• **PROBLEM TO WORK ON**
Your response should be the lines from the one holding "act.activation(qkT[:, n %" to the last line of the data below, copied exactly and with no additions.

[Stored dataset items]
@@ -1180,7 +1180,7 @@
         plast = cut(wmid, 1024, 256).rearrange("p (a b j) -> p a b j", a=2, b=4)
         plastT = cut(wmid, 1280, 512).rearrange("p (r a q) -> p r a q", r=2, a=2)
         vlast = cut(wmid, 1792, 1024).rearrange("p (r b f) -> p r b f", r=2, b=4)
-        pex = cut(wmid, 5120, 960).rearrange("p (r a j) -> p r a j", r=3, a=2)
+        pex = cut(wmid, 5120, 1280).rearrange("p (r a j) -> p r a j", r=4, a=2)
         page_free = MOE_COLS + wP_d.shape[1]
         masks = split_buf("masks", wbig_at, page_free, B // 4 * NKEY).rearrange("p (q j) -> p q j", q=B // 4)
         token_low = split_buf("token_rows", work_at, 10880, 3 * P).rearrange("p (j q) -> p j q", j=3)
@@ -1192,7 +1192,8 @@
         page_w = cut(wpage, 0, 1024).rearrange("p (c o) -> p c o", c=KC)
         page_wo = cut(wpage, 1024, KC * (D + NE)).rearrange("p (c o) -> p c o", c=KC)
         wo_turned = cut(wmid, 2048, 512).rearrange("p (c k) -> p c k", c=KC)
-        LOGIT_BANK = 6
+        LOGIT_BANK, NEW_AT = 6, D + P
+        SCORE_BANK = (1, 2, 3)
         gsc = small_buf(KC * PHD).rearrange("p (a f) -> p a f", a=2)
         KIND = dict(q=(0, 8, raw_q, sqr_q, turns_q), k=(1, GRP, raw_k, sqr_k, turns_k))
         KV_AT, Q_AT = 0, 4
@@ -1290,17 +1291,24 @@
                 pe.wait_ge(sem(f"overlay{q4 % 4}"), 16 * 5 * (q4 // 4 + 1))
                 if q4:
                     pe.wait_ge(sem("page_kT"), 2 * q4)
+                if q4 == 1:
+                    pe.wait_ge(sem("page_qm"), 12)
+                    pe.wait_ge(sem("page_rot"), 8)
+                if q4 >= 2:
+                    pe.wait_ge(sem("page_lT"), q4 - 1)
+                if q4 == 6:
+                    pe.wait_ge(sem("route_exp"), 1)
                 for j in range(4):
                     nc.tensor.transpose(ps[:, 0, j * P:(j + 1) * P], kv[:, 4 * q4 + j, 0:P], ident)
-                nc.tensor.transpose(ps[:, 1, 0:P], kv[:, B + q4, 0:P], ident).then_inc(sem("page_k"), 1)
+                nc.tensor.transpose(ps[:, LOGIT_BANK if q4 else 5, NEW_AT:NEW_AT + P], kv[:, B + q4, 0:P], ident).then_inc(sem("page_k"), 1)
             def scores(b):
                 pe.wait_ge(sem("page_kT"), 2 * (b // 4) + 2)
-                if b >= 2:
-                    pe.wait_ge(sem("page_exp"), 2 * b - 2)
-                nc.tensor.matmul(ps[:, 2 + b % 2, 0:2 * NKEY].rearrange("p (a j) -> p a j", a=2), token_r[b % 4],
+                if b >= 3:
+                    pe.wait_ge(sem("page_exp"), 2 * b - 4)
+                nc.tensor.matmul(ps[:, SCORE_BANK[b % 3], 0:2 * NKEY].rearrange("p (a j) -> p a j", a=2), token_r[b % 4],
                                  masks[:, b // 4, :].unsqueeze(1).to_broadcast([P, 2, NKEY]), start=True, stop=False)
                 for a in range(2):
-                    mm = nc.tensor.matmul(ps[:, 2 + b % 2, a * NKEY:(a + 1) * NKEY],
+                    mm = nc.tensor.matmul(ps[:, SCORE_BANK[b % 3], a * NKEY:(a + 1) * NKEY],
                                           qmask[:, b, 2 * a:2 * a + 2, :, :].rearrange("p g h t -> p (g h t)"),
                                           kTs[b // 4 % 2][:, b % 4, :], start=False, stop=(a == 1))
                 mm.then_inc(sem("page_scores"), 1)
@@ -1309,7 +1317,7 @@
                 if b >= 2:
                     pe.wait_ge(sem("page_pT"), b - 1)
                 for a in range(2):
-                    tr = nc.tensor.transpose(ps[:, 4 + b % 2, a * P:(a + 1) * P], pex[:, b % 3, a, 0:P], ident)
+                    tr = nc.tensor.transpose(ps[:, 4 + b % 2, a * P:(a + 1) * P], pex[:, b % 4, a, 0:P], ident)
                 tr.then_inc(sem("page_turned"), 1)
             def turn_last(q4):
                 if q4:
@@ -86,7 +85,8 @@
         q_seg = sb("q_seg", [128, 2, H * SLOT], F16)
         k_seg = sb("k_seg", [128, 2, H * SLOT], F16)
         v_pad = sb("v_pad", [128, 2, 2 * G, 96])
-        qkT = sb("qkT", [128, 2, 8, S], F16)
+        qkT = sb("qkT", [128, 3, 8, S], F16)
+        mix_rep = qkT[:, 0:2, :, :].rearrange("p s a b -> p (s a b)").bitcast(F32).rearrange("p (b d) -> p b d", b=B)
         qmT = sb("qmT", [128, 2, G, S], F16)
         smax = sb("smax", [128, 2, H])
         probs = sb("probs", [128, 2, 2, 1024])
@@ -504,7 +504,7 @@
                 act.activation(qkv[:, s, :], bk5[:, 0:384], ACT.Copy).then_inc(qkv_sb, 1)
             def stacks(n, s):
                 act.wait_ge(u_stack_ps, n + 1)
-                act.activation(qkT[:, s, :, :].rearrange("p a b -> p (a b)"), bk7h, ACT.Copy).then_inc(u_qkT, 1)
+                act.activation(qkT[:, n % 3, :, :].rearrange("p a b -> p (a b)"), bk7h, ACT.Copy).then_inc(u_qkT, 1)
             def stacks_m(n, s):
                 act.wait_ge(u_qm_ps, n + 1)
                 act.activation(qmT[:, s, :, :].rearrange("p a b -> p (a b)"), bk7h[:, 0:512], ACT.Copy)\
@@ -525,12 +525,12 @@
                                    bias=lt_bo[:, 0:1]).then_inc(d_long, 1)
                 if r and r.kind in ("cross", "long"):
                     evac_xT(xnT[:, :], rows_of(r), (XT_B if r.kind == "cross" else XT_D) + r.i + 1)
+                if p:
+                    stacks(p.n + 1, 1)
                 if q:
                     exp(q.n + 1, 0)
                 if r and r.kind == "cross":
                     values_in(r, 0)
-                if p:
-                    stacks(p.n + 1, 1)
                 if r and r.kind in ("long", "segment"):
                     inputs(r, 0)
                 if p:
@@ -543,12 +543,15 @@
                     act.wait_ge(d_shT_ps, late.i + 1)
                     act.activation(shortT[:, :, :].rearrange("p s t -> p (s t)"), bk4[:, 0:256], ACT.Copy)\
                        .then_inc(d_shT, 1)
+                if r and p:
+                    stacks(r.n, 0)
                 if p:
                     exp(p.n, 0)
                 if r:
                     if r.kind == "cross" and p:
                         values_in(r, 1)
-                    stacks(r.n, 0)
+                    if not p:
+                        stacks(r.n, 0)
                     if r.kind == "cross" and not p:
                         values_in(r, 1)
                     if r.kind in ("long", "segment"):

• **RESPONSE AREA**
+                act.activation(qkT[:, n % 3, :, :].rearrange("p a b -> p (a b)"), bk7h, ACT.Copy).then_inc(u_qkT, 1)
             def stacks_m(n, s):
                 act.wait_ge(u_qm_ps, n + 1)
                 act.activation(qmT[:, s, :, :].rearrange("p a b -> p (a b)"), bk7h[:, 0:512], ACT.Copy)\
@@ -525,12 +525,12 @@
                                    bias=lt_bo[:, 0:1]).then_inc(d_long, 1)
                 if r and r.kind in ("cross", "long"):
                     evac_xT(xnT[:, :], rows_of(r), (XT_B if r.kind == "cross" else XT_D) + r.i + 1)
+                if p:
+                    stacks(p.n + 1, 1)
                 if q:
                     exp(q.n + 1, 0)
                 if r and r.kind == "cross":
                     values_in(r, 0)
-                if p:
-                    stacks(p.n + 1, 1)
                 if r and r.kind in ("long", "segment"):
                     inputs(r, 0)
                 if p:
@@ -543,12 +543,15 @@
                     act.wait_ge(d_shT_ps, late.i + 1)
                     act.activation(shortT[:, :, :].rearrange("p s t -> p (s t)"), bk4[:, 0:256], ACT.Copy)\
                        .then_inc(d_shT, 1)
+                if r and p:
+                    stacks(r.n, 0)
                 if p:
                     exp(p.n, 0)
                 if r:
                     if r.kind == "cross" and p:
                         values_in(r, 1)
-                    stacks(r.n, 0)
+                    if not p:
+                        stacks(r.n, 0)
                     if r.kind == "cross" and not p:
                         values_in(r, 1)
                     if r.kind in ("long", "segment"):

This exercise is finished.